━━━ Working data ━━━

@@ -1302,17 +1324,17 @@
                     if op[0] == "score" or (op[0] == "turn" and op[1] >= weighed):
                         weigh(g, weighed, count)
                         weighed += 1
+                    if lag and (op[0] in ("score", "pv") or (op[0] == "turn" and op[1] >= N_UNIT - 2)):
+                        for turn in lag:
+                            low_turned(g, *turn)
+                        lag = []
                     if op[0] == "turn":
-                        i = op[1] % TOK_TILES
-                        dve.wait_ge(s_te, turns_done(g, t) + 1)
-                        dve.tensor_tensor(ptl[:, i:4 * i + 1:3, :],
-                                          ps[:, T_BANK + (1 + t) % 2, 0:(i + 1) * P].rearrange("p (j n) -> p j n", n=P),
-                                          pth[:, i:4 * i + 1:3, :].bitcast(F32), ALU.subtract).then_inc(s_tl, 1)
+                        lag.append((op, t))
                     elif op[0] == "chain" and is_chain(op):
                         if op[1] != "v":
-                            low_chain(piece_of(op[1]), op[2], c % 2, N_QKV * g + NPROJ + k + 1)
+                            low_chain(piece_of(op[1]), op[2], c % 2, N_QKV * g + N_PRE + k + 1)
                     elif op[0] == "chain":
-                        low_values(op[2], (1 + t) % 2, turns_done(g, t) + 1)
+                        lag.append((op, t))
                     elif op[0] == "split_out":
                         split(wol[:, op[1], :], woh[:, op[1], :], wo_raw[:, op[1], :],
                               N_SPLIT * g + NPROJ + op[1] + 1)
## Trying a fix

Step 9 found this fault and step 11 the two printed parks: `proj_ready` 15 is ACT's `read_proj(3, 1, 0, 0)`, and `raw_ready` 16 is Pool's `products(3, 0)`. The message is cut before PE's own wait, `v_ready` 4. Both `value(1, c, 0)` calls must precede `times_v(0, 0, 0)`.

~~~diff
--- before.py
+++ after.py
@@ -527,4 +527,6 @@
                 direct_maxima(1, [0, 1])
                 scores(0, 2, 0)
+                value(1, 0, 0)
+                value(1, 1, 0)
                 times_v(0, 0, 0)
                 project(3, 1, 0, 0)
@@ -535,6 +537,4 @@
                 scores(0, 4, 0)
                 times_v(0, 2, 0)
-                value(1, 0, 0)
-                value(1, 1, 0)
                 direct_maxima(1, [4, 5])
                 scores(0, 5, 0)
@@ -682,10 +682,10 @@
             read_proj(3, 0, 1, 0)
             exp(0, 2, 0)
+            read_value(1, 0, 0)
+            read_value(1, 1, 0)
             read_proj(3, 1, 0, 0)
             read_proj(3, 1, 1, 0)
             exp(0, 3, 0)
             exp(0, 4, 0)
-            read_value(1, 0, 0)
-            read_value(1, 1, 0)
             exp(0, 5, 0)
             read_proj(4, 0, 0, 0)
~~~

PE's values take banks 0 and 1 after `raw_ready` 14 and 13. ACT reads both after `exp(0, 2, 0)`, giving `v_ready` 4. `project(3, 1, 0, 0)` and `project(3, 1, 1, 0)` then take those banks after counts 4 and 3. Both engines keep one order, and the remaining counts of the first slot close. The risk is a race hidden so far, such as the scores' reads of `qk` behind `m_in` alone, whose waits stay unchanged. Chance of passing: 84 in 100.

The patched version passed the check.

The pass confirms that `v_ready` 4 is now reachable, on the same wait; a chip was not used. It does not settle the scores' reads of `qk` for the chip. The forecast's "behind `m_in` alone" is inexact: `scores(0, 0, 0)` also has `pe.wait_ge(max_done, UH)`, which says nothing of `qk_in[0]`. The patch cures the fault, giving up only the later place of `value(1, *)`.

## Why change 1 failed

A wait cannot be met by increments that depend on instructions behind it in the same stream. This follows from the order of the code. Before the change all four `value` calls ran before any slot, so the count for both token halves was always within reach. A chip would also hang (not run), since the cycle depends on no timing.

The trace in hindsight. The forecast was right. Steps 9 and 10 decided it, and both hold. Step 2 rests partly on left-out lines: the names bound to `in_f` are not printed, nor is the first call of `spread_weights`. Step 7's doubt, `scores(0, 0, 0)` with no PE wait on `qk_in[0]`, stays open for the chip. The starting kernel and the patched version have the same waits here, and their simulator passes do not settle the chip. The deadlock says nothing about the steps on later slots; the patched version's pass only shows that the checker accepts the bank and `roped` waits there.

━━━

Your assignment
Copy out each line of the data where the string "after" appears.

Answer to this exercise
+++ after.py
PE's values take banks 0 and 1 after `raw_ready` 14 and 13. ACT reads both after `exp(0, 2, 0)`, giving `v_ready` 4. `project(3, 1, 0, 0)` and `project(3, 1, 1, 0)` then take those banks after counts 4 and 3. Both engines keep one order, and the remaining counts of the first slot close. The risk is a race hidden so far, such as the scores' reads of `qk` behind `m_in` alone, whose waits stay unchanged. Chance of passing: 84 in 100.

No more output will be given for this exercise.